The Nobel literature laureate died on Sept. 23, 1973 at the age of 69, with the hospital's official record stating prostate cancer as the cause of his death, Business Standard wrote. His assistant and driver, Manuel Araya, reiterated in May 2011 that the "Twenty Love Poems and a Song of Despair" author was murdered by agents of the Pinochet regime.
In April 2013, Neruda's remains were exhumed for investigation, and in November of the same year, a group of international experts said that there was no evidence of poison in his body, the news outlet further wrote.

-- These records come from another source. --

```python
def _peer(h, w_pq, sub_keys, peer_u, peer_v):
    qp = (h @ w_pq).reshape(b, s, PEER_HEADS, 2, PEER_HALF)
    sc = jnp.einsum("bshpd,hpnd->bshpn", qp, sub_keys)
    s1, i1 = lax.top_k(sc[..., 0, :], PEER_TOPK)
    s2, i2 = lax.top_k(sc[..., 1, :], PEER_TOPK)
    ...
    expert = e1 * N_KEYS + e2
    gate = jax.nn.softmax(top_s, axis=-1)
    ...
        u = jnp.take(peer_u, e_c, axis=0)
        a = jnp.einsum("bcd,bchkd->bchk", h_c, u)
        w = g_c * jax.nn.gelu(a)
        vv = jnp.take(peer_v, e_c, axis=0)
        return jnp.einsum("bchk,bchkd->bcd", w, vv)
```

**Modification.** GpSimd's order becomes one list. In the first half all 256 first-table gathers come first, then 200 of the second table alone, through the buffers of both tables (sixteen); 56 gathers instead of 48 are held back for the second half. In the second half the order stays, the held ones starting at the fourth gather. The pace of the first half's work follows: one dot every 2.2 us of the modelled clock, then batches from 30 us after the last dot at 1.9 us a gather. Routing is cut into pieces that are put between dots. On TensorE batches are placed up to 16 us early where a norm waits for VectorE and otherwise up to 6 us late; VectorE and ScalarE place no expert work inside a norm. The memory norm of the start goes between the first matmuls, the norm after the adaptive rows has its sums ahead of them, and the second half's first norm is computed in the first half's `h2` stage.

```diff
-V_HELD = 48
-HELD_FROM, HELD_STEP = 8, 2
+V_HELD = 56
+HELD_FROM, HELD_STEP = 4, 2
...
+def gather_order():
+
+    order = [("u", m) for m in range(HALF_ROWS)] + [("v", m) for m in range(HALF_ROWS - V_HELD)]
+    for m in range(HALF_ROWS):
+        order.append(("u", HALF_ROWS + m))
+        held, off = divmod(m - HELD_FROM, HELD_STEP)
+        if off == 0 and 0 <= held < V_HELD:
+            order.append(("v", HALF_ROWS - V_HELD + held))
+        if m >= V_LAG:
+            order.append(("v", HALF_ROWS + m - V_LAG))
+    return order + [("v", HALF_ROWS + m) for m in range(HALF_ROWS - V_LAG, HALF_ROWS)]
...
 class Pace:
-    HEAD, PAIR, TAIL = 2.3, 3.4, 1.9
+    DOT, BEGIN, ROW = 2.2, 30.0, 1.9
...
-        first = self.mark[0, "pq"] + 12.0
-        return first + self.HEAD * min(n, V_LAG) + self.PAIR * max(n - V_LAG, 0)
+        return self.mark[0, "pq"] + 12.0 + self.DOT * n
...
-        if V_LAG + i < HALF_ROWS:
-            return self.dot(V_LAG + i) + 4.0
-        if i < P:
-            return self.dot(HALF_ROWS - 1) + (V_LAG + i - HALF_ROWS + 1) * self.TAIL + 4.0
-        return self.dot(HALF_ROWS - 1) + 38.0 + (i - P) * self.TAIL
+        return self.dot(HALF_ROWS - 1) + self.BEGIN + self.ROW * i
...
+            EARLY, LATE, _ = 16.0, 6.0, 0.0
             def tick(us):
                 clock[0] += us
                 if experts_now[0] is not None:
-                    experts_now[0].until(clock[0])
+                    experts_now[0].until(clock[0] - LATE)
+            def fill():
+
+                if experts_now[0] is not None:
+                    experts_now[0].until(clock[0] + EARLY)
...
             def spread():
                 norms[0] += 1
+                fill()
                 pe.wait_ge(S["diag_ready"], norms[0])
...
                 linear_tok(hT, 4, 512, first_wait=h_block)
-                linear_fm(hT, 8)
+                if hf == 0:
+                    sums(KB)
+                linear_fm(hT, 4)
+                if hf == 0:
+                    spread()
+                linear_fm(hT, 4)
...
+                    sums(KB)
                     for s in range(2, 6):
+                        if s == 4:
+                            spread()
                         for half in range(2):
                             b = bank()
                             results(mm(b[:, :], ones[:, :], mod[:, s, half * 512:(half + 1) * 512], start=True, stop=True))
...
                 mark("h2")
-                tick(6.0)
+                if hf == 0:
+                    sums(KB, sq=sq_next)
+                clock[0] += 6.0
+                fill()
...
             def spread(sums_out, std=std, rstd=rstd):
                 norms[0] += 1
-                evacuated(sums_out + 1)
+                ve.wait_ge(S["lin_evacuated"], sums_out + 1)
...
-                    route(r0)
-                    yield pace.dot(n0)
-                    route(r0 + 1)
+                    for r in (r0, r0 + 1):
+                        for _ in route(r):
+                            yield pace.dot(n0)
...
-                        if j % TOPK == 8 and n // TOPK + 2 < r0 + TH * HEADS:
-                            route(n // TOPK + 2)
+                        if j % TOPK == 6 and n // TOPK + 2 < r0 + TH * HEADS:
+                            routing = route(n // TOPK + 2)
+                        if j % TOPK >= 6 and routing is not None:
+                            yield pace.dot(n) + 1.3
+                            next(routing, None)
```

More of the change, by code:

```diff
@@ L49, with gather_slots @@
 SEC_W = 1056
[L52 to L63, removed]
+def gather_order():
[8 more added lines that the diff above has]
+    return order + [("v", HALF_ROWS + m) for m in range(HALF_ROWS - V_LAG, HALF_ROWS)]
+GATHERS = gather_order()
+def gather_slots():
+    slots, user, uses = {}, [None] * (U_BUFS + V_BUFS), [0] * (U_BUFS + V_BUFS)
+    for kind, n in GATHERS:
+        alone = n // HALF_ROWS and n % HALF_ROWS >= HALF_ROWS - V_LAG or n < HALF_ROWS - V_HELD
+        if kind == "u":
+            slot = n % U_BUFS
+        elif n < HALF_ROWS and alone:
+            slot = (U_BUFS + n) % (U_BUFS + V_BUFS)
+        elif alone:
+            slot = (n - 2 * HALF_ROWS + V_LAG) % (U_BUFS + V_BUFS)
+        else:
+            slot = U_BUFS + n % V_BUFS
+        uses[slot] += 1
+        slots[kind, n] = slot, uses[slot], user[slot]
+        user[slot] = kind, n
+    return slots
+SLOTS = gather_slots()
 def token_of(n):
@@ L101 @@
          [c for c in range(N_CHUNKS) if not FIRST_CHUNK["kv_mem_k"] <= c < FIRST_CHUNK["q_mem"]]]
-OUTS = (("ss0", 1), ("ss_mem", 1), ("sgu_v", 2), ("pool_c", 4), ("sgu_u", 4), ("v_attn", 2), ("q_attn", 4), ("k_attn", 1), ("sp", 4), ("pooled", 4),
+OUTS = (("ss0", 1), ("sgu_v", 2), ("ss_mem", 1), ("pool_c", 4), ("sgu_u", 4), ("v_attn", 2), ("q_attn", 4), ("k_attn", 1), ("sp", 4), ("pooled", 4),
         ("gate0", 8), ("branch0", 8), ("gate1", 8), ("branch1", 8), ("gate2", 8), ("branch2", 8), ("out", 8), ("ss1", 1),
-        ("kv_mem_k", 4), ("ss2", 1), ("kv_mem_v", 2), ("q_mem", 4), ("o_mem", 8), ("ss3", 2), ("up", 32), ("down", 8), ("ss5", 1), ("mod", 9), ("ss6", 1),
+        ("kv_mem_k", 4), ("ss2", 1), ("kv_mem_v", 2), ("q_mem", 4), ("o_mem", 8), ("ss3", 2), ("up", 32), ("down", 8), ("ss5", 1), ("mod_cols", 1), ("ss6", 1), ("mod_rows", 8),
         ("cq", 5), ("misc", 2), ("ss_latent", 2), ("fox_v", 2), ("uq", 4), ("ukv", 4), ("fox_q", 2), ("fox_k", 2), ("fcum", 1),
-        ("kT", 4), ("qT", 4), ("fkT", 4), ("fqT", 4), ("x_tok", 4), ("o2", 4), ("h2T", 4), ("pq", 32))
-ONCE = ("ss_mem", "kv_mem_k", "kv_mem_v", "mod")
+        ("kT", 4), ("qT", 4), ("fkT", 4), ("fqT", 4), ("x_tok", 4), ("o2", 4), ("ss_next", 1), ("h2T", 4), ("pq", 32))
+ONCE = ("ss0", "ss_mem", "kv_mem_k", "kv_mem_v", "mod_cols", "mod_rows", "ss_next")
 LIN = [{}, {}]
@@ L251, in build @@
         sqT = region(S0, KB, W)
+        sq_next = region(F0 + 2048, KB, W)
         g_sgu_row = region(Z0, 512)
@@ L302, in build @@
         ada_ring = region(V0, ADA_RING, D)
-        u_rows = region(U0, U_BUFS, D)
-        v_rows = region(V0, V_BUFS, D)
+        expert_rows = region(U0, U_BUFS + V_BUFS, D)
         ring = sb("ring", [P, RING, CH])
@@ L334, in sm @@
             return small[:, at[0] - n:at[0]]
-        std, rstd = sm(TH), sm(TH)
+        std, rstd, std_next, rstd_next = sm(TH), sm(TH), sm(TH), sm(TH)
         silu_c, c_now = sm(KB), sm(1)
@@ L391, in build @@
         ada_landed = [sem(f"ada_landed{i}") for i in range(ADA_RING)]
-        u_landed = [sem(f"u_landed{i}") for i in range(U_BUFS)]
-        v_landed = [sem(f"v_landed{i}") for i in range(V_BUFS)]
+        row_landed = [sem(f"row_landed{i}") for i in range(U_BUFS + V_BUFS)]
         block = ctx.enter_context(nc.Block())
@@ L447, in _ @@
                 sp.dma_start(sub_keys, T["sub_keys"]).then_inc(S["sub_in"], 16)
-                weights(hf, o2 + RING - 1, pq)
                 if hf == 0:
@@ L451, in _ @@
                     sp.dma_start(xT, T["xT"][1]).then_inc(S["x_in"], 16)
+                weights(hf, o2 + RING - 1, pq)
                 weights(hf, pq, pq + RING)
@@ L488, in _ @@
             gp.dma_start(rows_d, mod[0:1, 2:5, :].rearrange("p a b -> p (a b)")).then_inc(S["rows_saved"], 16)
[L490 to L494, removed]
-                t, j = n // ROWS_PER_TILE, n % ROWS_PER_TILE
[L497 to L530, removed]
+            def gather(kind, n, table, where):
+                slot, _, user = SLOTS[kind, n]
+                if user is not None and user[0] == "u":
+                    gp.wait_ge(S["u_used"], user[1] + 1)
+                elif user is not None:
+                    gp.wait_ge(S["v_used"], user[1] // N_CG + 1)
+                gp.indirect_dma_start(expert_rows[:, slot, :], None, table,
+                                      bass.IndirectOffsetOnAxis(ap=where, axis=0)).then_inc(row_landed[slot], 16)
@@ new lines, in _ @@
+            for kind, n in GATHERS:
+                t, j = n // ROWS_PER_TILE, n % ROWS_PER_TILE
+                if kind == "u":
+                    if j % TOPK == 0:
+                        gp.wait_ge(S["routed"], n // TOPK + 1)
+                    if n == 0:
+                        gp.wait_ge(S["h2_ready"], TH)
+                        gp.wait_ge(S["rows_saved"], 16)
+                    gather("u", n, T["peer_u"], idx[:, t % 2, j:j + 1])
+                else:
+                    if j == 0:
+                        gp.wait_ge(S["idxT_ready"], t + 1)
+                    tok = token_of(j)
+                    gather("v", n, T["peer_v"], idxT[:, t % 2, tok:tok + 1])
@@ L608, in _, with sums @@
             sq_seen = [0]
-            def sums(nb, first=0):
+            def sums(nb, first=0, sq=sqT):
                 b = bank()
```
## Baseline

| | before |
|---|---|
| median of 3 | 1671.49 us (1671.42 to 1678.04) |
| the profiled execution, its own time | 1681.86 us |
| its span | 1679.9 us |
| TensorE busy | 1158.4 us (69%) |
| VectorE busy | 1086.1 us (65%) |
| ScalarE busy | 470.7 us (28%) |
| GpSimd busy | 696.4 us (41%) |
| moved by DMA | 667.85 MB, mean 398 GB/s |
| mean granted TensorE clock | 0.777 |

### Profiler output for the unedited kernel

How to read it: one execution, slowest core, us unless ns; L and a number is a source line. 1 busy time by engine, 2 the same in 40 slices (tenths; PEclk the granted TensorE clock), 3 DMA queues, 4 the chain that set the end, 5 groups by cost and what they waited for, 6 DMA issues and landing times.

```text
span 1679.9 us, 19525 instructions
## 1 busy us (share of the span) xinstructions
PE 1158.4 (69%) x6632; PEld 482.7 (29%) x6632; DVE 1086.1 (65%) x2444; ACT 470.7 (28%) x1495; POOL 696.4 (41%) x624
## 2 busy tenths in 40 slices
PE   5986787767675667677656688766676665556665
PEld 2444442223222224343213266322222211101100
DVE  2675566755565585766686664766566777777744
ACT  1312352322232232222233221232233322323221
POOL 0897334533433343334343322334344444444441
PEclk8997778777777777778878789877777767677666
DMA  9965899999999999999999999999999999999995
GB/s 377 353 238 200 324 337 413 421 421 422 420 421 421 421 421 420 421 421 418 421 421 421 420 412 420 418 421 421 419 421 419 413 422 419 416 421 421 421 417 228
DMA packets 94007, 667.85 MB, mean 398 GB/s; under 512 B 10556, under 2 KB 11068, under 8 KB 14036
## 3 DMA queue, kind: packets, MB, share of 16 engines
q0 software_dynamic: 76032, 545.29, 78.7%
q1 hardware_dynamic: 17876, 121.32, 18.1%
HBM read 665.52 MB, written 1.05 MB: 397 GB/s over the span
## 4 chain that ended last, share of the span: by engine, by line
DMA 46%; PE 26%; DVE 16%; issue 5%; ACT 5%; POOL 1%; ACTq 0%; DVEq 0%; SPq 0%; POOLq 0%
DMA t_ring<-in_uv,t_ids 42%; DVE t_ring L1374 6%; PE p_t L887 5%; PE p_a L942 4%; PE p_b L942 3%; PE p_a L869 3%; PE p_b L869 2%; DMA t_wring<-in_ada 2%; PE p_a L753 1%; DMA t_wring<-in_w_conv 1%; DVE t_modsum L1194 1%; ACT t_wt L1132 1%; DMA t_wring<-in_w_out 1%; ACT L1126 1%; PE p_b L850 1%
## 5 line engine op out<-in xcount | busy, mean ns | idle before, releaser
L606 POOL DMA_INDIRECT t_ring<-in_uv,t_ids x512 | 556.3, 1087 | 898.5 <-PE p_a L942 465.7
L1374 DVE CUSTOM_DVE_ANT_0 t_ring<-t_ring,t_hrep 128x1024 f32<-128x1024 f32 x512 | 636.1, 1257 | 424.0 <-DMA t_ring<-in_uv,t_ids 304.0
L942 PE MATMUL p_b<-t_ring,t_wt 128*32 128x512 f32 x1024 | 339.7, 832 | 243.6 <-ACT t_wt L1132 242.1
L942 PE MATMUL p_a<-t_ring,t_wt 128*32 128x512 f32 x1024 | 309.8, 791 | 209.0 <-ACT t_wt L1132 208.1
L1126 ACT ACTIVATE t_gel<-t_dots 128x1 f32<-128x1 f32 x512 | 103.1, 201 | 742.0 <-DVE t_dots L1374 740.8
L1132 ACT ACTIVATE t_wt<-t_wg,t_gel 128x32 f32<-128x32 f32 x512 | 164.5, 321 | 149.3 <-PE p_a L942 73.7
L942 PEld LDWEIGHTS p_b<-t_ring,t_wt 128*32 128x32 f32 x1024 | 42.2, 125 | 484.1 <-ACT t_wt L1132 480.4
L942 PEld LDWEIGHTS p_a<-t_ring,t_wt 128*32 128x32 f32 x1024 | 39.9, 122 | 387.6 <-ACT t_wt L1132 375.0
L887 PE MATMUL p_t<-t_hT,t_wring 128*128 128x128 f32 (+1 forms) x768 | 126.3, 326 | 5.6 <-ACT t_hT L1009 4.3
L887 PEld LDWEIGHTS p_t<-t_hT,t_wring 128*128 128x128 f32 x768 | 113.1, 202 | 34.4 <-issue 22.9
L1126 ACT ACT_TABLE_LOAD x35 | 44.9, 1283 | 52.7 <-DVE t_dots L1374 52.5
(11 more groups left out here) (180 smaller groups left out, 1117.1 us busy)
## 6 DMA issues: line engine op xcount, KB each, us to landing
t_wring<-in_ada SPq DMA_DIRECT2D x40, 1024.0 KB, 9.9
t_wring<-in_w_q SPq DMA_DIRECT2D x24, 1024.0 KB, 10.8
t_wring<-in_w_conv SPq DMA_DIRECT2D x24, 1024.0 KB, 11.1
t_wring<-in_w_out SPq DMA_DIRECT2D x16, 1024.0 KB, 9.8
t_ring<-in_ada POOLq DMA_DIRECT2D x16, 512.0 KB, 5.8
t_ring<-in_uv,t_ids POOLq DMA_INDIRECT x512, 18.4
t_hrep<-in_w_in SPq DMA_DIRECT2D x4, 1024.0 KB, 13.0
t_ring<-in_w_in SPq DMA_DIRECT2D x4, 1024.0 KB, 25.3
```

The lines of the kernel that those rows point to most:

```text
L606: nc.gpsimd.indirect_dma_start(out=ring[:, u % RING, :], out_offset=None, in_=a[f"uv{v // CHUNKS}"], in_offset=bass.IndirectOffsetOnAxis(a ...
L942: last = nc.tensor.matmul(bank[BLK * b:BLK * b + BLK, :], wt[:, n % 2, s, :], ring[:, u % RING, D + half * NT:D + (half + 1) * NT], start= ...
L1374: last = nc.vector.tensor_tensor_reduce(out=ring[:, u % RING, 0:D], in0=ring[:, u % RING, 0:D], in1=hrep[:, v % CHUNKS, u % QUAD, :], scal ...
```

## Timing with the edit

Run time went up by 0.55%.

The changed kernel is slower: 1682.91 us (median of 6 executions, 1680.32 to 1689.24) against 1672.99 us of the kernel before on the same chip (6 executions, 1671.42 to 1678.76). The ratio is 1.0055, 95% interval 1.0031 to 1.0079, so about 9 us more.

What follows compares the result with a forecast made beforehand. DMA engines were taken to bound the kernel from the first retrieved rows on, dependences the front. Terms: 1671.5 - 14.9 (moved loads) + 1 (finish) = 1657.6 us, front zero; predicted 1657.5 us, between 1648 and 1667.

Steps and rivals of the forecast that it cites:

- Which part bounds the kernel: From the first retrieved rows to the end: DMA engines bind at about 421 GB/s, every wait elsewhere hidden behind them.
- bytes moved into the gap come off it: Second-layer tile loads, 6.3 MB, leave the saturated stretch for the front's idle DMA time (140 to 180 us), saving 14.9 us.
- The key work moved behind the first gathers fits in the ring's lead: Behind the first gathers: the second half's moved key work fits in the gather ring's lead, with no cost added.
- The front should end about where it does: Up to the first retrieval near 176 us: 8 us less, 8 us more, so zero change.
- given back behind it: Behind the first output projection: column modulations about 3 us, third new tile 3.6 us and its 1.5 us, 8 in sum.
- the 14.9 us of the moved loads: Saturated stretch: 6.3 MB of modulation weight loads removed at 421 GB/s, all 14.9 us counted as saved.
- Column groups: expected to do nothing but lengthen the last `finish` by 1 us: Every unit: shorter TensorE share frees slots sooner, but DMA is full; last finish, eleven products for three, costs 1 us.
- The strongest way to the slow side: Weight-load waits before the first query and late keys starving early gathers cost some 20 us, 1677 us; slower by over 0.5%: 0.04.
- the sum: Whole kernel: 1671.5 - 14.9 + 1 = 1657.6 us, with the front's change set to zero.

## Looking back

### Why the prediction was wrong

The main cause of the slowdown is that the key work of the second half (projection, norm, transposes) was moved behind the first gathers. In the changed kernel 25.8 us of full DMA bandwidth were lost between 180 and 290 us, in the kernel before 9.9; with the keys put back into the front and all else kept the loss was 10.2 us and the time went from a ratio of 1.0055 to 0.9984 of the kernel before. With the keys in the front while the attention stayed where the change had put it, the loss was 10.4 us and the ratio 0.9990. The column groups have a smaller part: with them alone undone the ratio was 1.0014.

However, second thoughts about the investigation surfaced when the presence of the bacterium in Neruda's body surfaced when a new examination was opened, Business Standard reported.
Fox News Latino noted that the massive bacterial infection in Neruda's remains was found by forensic experts from Spain's University of Murcia. The tests were conducted in May as part of an investigation by Chilean Judge Mario Carroza to determine the true cause of Neruda's death.
Neruda was awarded the Nobel Prize in literature in 1971 "for a poetry that with the action of an elemental force brings alive a continent's destiny and dreams," the award-giving body's official site wrote. He was born in Parral, Chile on July 12, 1904.